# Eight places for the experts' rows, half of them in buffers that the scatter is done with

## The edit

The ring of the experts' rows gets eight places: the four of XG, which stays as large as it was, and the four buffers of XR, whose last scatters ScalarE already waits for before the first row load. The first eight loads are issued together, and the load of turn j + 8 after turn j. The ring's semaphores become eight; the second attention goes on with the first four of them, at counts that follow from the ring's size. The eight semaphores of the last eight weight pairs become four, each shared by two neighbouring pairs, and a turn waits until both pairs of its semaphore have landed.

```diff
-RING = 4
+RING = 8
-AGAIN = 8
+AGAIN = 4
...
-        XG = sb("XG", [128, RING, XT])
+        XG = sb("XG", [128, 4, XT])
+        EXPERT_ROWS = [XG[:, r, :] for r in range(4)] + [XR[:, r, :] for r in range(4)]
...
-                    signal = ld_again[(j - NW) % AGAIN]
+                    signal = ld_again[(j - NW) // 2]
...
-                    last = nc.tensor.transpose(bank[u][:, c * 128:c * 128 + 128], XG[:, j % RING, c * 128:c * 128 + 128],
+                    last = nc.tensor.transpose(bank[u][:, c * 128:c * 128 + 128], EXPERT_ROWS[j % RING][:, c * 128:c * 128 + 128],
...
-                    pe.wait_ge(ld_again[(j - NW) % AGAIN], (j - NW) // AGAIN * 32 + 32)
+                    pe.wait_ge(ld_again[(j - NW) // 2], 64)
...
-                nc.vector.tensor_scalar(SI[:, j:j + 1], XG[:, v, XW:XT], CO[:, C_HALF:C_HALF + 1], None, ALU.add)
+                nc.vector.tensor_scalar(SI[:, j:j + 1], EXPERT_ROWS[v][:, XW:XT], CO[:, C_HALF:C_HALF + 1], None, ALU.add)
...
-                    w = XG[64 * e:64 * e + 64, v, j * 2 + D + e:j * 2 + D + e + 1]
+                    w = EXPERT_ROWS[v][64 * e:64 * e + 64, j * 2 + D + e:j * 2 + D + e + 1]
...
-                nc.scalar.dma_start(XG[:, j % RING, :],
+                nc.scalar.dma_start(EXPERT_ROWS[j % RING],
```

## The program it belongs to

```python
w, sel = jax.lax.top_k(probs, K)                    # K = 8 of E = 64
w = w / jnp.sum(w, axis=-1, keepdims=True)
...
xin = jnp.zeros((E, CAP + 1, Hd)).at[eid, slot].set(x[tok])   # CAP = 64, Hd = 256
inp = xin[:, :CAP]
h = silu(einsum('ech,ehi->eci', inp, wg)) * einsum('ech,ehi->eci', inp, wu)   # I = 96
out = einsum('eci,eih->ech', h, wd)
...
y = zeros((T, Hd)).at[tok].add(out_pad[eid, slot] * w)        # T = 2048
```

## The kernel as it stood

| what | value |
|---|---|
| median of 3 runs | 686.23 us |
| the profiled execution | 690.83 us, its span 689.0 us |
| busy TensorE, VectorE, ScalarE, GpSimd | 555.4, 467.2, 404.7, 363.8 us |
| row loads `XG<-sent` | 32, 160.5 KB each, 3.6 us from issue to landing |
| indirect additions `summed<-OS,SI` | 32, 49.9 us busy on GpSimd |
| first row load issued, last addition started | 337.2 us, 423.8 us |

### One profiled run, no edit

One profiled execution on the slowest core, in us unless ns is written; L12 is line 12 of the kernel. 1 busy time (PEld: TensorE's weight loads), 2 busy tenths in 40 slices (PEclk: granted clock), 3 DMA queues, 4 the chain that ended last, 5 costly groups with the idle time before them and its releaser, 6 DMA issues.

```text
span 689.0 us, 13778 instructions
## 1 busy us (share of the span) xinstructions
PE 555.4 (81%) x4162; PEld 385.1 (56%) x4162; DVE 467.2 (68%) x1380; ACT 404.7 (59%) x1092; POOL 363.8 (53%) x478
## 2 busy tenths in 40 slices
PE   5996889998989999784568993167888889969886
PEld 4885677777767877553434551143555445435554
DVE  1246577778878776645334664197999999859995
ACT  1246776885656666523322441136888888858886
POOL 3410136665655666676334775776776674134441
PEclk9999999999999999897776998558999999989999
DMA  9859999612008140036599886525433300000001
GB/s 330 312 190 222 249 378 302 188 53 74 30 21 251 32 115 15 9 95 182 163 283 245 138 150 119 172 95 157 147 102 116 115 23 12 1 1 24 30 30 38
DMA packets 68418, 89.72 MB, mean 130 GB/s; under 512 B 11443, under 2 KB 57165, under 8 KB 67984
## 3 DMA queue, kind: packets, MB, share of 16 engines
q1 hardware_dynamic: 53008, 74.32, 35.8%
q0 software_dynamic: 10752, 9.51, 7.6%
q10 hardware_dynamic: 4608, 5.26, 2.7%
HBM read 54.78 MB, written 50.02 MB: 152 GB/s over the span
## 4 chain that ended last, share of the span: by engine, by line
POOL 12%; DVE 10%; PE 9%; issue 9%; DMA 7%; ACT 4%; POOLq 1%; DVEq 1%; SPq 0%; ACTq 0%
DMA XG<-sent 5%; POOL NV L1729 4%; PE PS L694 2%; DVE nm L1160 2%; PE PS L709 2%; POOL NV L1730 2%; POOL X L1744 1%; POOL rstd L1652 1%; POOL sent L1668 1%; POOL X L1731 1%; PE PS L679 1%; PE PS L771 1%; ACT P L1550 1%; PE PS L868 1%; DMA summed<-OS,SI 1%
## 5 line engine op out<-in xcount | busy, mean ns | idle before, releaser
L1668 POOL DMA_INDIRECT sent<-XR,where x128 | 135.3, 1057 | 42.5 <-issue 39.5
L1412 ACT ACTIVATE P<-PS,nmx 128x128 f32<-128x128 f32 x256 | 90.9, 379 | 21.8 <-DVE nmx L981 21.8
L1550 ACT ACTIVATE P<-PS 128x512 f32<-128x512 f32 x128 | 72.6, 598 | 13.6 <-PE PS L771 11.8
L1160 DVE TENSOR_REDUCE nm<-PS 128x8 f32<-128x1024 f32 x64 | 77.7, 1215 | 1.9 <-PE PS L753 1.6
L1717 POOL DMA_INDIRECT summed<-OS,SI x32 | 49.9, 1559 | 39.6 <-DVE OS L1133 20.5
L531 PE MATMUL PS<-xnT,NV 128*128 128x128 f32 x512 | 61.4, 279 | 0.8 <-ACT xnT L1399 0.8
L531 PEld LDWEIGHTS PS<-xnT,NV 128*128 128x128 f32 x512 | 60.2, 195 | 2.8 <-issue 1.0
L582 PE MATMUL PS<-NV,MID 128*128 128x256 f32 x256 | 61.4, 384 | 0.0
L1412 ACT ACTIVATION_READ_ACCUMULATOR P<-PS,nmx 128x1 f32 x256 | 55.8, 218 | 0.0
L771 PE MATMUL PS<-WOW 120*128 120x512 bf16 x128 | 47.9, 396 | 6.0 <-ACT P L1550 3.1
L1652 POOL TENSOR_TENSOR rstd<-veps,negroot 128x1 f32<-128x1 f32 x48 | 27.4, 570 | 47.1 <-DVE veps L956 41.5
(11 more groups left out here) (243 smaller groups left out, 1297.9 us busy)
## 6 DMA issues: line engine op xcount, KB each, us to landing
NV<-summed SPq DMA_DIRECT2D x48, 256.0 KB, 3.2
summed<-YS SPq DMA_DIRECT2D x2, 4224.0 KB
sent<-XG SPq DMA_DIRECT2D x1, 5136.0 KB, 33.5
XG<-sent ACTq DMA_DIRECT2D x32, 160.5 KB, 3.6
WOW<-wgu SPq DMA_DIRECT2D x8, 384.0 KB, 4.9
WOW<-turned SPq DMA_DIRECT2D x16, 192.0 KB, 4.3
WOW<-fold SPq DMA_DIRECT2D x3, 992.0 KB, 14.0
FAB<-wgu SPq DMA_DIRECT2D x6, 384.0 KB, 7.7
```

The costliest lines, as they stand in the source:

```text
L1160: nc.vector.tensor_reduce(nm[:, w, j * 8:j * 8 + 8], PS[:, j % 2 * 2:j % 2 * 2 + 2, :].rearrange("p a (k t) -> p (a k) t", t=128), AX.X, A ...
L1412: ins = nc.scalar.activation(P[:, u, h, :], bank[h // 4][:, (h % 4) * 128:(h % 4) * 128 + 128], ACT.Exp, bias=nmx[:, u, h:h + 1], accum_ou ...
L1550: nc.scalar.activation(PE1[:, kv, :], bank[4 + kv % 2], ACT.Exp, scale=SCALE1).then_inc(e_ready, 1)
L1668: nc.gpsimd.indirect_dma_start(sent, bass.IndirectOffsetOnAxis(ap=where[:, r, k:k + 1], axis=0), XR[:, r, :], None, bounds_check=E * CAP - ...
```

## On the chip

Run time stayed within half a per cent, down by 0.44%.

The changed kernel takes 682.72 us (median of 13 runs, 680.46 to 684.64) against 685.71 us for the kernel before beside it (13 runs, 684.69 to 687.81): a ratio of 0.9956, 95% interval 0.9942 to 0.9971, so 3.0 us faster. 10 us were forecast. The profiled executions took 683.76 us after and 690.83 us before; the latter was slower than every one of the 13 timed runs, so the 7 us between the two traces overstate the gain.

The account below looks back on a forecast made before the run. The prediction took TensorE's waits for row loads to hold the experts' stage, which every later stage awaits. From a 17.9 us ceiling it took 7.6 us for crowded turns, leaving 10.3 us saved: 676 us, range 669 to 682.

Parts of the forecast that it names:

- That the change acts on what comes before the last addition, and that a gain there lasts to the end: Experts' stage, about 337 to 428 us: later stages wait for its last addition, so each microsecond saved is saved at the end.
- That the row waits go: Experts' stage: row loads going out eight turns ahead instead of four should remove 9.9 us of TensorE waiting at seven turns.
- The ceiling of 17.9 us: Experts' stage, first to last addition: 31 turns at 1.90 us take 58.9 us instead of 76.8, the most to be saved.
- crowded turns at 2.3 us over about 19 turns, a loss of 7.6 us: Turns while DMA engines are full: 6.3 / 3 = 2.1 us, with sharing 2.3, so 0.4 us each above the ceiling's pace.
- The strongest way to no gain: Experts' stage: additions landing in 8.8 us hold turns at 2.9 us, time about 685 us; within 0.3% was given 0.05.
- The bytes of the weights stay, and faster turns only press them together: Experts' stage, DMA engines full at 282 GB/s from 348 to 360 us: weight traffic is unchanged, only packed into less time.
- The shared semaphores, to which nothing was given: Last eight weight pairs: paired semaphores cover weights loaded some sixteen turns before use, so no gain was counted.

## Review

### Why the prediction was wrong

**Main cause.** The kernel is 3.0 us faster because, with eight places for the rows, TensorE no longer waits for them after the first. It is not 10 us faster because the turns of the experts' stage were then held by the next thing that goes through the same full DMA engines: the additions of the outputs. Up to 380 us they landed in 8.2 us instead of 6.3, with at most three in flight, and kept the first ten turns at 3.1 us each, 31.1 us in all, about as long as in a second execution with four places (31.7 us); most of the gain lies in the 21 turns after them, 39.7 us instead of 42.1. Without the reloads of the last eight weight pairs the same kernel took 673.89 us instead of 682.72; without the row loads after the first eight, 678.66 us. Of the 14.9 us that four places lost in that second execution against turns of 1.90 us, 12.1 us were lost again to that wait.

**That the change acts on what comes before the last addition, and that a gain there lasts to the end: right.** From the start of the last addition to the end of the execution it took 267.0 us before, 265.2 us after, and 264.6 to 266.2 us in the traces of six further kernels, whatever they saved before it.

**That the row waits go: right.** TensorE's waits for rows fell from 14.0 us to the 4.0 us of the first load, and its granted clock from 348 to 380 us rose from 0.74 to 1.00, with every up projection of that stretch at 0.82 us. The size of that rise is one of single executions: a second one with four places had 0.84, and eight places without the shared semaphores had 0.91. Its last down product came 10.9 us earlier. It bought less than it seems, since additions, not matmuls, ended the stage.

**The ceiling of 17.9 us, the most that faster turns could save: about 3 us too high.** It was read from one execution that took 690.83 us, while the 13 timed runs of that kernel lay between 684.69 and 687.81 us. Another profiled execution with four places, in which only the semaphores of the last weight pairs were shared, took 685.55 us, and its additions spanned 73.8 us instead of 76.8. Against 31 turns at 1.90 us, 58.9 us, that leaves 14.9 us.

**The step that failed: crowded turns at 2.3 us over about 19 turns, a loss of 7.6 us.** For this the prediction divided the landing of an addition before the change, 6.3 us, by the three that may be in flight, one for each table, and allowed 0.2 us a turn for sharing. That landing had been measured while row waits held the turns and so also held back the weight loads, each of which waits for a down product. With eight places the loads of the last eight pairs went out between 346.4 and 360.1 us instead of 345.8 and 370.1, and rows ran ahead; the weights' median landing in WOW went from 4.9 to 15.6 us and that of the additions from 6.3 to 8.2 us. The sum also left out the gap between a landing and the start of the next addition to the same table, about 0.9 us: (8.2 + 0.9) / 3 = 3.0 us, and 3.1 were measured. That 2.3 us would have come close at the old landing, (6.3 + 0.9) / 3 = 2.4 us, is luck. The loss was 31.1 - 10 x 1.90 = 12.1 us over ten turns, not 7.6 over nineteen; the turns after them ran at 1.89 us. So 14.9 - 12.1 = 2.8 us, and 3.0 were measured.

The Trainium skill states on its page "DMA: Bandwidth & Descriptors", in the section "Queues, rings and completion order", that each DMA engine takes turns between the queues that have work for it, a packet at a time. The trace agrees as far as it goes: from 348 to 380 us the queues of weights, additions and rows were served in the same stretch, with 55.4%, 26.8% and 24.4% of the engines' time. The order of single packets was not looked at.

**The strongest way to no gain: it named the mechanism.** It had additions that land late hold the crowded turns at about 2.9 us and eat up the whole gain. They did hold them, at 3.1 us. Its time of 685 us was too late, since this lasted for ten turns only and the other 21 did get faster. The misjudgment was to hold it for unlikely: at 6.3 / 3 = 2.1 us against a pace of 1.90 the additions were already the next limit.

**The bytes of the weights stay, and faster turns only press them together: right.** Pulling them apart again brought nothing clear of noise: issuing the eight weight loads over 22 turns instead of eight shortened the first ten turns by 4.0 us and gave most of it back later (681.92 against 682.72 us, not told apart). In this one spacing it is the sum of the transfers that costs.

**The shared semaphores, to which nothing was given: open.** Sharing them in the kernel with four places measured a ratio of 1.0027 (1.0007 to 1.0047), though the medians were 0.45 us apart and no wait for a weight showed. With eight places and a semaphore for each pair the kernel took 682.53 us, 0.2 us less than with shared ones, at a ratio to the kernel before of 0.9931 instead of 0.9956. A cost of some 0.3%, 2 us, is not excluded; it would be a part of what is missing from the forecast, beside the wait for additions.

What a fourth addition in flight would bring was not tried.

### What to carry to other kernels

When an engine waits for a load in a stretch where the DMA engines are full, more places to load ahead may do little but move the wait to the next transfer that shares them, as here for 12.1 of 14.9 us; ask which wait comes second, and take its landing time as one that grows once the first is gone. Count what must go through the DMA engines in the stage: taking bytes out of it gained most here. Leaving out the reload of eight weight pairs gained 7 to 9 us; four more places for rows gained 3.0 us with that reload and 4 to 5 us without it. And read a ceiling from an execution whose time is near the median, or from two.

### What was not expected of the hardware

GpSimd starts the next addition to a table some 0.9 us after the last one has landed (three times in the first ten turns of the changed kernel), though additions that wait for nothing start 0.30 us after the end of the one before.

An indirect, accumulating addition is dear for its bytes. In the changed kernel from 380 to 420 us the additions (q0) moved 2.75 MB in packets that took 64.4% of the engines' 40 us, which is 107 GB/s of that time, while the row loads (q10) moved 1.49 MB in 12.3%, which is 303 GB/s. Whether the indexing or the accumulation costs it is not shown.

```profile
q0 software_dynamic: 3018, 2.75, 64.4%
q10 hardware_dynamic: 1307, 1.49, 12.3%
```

━━━━━━━━━━

§ Required action:
Every line that holds the word "zeros" should be copied from the listing.

§ Written reply:
xin = jnp.zeros((E, CAP + 1, Hd)).at[eid, slot].set(x[tok])   # CAP = 64, Hd = 256
y = zeros((T, Hd)).at[tok].add(out_pad[eid, slot] * w)        # T = 2048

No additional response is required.